### Task
Pick out each line of the records in which the word "lines" appears.

### Available data
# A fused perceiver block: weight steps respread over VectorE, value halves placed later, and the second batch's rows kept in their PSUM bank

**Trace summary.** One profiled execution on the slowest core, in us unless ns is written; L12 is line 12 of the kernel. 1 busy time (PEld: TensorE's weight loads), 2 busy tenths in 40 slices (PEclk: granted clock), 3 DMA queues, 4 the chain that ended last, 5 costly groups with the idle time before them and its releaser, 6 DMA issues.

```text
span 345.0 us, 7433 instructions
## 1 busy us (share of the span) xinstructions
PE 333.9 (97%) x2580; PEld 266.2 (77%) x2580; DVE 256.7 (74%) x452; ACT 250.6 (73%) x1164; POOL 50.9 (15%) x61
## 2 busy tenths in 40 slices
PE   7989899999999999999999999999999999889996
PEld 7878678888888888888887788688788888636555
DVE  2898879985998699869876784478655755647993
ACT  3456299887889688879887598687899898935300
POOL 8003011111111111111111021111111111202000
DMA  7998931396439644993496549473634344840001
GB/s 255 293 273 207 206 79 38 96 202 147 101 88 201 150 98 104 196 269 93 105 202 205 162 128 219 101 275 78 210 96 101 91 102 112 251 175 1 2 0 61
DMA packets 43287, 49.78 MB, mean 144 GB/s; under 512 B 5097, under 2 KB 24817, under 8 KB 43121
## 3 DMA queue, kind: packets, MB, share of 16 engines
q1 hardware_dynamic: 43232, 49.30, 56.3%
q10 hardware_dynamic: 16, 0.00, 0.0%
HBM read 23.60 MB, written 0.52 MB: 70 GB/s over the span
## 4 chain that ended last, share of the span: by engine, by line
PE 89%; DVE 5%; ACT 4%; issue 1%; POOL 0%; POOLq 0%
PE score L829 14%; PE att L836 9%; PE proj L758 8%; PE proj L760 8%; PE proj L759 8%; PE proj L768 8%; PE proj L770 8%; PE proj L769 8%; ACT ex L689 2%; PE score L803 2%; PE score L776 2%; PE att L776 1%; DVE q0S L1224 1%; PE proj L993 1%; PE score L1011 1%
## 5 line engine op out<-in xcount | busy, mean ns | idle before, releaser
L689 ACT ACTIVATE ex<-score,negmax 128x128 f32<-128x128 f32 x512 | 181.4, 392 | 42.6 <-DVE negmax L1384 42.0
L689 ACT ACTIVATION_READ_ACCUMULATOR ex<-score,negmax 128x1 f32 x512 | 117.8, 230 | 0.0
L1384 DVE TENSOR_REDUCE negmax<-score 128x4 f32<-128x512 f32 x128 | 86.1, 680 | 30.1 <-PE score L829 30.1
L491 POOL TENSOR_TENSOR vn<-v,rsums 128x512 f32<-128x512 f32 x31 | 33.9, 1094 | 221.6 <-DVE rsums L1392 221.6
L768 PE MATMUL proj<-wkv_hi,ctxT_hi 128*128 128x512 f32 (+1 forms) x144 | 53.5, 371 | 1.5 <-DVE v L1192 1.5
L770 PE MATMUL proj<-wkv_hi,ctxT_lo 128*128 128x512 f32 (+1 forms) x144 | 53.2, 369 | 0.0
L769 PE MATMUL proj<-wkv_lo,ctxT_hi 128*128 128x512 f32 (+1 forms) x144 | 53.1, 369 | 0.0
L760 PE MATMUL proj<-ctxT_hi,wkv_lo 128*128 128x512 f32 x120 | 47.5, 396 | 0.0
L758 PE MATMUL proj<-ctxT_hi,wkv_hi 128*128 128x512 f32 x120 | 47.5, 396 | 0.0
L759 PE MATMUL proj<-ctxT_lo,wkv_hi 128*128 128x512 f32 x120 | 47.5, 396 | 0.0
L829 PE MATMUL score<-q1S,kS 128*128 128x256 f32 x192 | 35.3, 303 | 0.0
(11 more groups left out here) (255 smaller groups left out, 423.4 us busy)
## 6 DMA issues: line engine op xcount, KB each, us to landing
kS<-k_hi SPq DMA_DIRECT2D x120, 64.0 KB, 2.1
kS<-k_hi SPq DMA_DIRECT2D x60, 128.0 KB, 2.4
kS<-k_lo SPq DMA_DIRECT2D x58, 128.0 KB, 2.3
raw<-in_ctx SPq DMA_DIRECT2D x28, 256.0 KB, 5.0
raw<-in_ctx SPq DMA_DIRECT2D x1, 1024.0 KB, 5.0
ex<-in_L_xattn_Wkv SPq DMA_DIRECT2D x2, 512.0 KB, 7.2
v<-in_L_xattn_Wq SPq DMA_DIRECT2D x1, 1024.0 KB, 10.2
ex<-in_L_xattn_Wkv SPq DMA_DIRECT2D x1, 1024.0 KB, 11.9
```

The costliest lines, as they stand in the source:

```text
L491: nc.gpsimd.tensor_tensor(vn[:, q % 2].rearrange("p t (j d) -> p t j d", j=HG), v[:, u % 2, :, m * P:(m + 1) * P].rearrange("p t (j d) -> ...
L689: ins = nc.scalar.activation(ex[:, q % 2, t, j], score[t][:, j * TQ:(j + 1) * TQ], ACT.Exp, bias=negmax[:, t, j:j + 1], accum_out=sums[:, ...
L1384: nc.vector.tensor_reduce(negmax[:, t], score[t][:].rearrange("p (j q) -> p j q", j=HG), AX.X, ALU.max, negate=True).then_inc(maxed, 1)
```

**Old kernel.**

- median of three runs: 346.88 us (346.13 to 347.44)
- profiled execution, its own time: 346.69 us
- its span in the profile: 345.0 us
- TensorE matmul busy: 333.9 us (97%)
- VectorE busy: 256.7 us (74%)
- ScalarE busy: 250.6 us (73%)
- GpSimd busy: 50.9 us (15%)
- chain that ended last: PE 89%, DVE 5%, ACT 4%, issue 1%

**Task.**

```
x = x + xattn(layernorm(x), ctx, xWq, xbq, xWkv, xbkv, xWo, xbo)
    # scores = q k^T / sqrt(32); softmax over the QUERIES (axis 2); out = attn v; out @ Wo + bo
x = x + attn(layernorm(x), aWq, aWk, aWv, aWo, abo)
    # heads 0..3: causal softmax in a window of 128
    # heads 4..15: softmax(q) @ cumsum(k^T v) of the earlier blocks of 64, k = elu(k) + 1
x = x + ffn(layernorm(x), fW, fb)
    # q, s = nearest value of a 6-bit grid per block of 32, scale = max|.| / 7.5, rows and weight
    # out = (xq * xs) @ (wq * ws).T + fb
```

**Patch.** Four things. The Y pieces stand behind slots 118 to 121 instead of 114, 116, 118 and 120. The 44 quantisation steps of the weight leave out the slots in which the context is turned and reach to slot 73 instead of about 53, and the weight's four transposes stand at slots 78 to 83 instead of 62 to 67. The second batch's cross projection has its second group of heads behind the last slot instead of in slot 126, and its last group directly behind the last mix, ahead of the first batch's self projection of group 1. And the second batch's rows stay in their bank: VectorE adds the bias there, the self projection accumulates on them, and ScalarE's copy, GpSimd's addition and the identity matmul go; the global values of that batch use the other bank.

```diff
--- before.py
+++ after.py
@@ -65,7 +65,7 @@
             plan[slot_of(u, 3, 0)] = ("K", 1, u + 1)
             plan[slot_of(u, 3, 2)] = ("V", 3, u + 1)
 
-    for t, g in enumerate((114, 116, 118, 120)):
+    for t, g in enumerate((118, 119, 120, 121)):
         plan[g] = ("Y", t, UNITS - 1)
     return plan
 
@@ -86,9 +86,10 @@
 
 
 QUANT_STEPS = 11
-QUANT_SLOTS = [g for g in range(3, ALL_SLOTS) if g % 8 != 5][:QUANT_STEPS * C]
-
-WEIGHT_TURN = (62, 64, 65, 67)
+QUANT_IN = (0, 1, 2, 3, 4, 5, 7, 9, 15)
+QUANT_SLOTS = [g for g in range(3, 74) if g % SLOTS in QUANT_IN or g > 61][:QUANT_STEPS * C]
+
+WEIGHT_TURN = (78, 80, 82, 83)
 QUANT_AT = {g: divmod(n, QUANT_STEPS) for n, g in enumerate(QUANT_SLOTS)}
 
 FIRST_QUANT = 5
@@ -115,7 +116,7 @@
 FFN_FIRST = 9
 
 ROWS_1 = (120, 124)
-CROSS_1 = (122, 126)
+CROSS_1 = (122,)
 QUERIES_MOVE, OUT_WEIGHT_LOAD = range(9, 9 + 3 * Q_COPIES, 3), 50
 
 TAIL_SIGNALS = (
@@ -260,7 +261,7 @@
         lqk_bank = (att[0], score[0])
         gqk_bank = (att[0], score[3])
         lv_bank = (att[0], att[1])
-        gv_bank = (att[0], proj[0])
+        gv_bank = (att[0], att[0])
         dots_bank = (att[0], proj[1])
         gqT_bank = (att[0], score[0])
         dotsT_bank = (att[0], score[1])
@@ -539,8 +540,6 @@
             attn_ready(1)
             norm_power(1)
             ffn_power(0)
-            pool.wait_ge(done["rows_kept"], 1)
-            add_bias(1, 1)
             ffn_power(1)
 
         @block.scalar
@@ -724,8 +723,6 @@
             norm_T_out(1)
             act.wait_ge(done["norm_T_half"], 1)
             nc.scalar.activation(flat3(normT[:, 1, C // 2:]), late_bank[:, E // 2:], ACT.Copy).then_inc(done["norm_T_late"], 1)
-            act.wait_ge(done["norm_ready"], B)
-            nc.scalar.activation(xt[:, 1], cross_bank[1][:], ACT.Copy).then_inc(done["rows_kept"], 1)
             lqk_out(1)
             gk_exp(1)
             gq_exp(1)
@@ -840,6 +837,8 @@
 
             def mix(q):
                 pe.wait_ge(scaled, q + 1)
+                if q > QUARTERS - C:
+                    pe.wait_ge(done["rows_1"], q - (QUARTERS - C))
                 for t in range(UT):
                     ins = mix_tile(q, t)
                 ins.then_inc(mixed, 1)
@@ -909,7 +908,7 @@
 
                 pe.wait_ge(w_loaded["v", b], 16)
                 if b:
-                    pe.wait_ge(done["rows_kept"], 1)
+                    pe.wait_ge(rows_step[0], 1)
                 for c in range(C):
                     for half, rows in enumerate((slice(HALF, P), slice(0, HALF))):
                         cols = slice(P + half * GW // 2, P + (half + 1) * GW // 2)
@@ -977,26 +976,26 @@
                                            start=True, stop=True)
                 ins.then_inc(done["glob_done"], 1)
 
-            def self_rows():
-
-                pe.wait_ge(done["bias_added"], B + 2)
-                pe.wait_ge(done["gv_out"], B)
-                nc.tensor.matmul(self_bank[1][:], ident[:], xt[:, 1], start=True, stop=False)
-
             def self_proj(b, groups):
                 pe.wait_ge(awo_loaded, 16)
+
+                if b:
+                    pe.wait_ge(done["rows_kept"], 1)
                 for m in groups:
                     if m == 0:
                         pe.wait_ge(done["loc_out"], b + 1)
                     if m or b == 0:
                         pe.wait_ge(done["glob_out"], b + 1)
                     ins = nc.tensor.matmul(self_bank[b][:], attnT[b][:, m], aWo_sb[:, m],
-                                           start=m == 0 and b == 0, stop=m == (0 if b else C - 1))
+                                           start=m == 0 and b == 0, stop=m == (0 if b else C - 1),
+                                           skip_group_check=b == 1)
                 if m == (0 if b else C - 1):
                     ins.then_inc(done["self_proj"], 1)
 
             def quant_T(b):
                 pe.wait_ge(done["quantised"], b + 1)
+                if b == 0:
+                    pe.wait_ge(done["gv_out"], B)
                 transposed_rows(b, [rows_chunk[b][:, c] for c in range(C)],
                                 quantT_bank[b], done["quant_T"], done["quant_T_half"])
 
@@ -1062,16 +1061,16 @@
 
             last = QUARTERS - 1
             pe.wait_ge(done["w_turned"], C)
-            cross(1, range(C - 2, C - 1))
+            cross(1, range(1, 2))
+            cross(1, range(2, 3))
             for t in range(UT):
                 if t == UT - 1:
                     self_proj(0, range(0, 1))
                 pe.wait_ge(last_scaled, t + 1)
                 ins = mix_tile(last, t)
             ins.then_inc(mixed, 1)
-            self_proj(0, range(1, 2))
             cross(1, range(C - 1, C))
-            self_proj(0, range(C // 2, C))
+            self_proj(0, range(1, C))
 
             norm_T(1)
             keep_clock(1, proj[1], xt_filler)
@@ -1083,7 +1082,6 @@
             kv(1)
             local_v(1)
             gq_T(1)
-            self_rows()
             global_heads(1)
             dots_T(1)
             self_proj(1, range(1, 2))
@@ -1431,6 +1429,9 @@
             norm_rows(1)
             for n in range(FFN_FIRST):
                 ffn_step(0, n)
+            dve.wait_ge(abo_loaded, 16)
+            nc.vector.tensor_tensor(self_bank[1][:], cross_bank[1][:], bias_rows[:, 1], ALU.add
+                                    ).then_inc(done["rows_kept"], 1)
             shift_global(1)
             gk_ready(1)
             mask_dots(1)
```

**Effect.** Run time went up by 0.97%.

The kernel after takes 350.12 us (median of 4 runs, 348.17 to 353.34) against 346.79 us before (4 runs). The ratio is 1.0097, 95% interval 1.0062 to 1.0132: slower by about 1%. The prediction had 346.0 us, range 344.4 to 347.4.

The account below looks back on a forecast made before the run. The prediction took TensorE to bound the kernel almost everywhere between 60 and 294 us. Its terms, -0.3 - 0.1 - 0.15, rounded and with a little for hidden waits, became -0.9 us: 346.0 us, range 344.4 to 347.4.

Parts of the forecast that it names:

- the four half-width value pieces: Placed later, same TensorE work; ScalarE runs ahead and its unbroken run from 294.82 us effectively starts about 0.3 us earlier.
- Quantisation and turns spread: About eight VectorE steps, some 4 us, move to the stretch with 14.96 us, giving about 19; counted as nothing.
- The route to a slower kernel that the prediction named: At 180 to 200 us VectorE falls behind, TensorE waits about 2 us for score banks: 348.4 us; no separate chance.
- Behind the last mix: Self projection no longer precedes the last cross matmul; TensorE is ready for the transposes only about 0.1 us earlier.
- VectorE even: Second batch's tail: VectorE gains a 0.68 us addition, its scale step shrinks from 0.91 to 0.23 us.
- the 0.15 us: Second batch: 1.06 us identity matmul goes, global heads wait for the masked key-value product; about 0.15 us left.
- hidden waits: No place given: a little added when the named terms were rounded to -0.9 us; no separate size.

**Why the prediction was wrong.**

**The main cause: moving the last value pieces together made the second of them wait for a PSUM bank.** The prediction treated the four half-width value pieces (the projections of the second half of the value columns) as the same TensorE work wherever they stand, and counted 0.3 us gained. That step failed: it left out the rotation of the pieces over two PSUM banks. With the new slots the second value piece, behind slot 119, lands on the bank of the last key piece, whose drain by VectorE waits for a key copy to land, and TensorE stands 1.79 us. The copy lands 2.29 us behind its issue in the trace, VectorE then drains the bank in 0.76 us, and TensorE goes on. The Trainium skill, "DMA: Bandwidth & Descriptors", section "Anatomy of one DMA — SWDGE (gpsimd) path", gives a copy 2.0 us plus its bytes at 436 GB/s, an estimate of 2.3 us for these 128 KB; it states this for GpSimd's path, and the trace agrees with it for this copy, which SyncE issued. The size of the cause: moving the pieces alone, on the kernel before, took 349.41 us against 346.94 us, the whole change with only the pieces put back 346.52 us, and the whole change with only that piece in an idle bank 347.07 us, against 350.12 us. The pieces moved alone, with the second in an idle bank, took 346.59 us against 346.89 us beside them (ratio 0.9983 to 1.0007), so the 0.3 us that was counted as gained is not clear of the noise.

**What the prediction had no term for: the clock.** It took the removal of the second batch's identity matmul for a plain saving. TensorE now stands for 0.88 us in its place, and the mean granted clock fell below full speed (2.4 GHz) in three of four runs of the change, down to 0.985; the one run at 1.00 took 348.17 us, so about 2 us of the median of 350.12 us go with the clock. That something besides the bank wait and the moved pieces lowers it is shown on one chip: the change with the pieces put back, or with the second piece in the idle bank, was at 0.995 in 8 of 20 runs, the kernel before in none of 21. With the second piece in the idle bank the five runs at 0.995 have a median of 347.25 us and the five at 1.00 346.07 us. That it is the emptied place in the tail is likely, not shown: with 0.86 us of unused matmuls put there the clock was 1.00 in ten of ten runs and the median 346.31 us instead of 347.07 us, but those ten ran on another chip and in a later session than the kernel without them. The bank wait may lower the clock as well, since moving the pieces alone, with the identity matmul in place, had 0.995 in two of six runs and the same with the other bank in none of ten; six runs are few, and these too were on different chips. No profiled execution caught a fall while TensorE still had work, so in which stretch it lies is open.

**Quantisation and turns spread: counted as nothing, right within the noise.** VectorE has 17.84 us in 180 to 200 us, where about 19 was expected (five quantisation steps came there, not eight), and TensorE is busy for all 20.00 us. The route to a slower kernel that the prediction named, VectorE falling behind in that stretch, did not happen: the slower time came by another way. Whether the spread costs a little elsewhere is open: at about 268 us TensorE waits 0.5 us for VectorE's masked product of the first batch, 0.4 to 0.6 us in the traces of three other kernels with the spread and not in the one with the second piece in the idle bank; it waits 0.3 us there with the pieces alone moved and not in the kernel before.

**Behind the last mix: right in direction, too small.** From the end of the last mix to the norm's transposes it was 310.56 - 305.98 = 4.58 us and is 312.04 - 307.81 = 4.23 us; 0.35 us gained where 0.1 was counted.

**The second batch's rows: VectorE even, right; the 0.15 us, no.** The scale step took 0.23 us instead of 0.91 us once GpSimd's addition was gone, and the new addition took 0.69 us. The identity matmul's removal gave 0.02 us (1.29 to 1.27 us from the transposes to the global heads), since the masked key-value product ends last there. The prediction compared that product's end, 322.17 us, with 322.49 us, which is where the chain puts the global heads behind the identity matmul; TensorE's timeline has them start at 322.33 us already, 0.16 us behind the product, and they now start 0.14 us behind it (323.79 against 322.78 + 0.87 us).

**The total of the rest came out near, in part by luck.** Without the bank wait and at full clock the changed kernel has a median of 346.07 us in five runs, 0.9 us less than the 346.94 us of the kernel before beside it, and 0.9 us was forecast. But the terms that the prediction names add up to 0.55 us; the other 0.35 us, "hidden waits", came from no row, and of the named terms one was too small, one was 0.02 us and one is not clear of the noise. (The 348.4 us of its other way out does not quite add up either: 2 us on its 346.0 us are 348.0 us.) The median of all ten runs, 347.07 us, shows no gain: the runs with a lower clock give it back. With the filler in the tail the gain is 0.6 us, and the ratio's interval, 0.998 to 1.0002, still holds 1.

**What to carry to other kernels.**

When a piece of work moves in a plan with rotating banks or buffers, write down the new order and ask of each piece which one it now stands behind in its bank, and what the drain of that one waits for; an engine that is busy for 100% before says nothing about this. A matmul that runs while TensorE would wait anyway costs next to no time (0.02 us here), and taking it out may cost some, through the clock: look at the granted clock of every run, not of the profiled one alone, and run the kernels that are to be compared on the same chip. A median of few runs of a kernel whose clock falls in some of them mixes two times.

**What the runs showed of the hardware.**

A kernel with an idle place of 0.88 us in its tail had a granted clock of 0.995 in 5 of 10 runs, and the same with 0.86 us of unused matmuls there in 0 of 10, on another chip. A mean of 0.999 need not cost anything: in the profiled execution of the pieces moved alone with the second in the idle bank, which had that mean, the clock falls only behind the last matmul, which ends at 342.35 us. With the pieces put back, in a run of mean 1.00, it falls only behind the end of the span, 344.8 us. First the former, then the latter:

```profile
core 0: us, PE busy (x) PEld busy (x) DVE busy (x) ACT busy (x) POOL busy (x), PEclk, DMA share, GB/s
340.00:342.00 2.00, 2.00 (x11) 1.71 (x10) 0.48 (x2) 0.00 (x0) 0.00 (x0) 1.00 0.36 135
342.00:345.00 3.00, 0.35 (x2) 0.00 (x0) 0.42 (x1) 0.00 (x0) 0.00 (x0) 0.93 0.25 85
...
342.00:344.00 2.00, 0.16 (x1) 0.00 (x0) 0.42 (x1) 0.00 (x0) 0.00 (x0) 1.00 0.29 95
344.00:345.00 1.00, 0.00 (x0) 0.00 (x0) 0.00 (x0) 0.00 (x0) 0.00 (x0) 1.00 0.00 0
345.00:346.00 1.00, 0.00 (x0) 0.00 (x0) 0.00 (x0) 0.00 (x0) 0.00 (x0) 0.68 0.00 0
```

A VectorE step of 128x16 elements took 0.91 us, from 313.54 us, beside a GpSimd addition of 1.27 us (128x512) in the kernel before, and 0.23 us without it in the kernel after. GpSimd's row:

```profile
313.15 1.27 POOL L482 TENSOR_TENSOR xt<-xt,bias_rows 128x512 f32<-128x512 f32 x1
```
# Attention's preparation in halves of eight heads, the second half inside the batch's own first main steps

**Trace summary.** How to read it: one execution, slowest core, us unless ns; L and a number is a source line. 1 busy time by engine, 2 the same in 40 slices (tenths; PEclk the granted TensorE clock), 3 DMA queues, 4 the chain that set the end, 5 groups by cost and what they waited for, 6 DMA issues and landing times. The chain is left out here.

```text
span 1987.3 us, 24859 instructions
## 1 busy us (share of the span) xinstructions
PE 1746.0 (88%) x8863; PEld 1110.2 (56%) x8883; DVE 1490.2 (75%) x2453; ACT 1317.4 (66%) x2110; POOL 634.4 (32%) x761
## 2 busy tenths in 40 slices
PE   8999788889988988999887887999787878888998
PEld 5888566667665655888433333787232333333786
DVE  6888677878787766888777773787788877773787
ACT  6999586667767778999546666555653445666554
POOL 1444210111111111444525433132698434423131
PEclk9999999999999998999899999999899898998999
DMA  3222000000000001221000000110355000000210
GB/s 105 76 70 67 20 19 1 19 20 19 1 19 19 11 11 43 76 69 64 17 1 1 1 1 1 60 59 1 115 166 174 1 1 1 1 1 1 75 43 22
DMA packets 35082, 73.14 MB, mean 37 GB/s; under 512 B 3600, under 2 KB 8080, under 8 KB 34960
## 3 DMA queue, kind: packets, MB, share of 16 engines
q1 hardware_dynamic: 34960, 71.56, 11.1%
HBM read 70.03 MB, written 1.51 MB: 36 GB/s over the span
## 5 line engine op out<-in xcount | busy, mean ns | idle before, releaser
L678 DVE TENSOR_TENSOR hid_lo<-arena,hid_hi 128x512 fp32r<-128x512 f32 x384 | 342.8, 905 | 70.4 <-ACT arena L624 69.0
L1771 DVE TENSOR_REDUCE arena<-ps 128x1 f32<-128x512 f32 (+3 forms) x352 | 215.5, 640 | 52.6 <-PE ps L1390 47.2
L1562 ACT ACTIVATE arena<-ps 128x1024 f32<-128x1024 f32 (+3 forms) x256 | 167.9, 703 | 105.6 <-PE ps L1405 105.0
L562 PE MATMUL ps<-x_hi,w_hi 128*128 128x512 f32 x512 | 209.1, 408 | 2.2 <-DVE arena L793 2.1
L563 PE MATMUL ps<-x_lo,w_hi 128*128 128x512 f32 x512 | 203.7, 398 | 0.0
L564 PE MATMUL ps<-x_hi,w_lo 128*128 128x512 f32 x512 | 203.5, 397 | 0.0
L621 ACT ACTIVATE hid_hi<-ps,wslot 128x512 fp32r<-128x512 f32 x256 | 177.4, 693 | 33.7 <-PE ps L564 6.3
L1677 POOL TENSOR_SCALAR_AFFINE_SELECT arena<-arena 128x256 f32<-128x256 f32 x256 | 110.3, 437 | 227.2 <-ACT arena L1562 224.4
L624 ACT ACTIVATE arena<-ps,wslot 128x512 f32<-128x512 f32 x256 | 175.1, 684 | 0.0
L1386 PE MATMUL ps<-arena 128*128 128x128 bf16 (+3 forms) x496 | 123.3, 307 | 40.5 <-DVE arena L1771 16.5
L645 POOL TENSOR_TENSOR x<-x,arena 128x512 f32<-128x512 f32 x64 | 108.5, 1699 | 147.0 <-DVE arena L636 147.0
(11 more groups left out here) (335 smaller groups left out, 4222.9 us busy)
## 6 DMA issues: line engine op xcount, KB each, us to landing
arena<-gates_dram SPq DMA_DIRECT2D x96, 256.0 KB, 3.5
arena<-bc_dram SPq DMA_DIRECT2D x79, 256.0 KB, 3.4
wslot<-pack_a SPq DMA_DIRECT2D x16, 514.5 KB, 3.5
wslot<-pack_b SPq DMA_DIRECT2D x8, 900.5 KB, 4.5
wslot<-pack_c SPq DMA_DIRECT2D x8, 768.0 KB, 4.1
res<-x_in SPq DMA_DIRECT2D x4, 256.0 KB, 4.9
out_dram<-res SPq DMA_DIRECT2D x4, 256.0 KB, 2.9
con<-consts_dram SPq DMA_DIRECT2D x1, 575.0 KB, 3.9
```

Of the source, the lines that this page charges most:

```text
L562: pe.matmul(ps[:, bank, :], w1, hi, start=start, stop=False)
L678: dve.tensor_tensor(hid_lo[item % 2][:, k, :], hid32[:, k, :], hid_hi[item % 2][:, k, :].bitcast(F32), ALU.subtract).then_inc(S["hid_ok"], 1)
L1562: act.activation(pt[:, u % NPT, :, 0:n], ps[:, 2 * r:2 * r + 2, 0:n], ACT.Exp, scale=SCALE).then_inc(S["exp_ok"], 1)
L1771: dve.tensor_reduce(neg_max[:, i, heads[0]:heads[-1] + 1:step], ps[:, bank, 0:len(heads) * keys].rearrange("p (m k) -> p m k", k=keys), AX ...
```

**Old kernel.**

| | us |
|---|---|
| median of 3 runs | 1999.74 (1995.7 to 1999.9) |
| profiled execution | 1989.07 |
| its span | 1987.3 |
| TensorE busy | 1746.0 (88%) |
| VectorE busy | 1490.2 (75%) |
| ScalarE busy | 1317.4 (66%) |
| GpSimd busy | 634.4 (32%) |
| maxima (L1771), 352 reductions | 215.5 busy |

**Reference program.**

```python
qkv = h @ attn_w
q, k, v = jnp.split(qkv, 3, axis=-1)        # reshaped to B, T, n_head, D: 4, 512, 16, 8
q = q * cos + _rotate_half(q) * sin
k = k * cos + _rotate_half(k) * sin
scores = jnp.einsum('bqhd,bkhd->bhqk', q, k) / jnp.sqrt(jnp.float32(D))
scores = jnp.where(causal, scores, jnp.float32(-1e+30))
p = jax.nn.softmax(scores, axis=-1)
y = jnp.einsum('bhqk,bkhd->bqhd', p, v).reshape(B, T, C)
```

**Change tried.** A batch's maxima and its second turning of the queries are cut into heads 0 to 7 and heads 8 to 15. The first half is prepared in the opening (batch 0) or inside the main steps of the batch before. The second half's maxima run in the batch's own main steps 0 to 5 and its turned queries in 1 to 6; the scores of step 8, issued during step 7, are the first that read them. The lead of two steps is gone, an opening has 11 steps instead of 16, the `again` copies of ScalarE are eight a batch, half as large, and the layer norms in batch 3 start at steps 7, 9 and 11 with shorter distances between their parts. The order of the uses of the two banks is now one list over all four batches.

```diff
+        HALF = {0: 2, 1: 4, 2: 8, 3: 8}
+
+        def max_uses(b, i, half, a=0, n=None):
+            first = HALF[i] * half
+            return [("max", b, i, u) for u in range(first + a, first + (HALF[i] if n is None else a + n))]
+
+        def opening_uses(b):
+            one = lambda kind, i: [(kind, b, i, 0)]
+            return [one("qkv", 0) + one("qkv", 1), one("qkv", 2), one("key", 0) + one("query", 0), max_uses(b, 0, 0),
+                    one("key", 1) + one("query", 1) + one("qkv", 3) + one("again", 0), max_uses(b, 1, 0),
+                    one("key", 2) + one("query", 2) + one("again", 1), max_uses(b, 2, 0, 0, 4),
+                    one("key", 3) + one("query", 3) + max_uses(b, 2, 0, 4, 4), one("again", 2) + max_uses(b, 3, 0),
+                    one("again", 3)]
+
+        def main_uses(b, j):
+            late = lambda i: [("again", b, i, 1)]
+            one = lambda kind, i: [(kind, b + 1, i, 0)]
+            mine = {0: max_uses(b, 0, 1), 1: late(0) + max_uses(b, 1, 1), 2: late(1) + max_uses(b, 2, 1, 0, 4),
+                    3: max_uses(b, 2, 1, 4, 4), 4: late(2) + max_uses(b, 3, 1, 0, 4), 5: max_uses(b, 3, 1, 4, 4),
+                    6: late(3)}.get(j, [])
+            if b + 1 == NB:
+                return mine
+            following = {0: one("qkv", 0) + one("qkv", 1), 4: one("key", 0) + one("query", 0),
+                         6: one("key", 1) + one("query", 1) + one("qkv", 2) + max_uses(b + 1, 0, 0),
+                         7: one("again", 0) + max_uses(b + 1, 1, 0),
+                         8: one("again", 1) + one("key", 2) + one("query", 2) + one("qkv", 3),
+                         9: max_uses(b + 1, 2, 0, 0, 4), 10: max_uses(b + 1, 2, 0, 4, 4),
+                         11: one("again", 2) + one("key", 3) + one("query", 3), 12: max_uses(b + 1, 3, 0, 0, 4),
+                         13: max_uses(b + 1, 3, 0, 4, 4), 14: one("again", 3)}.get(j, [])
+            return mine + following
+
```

### Answer space
The costliest lines, as they stand in the source:
Of the source, the lines that this page charges most:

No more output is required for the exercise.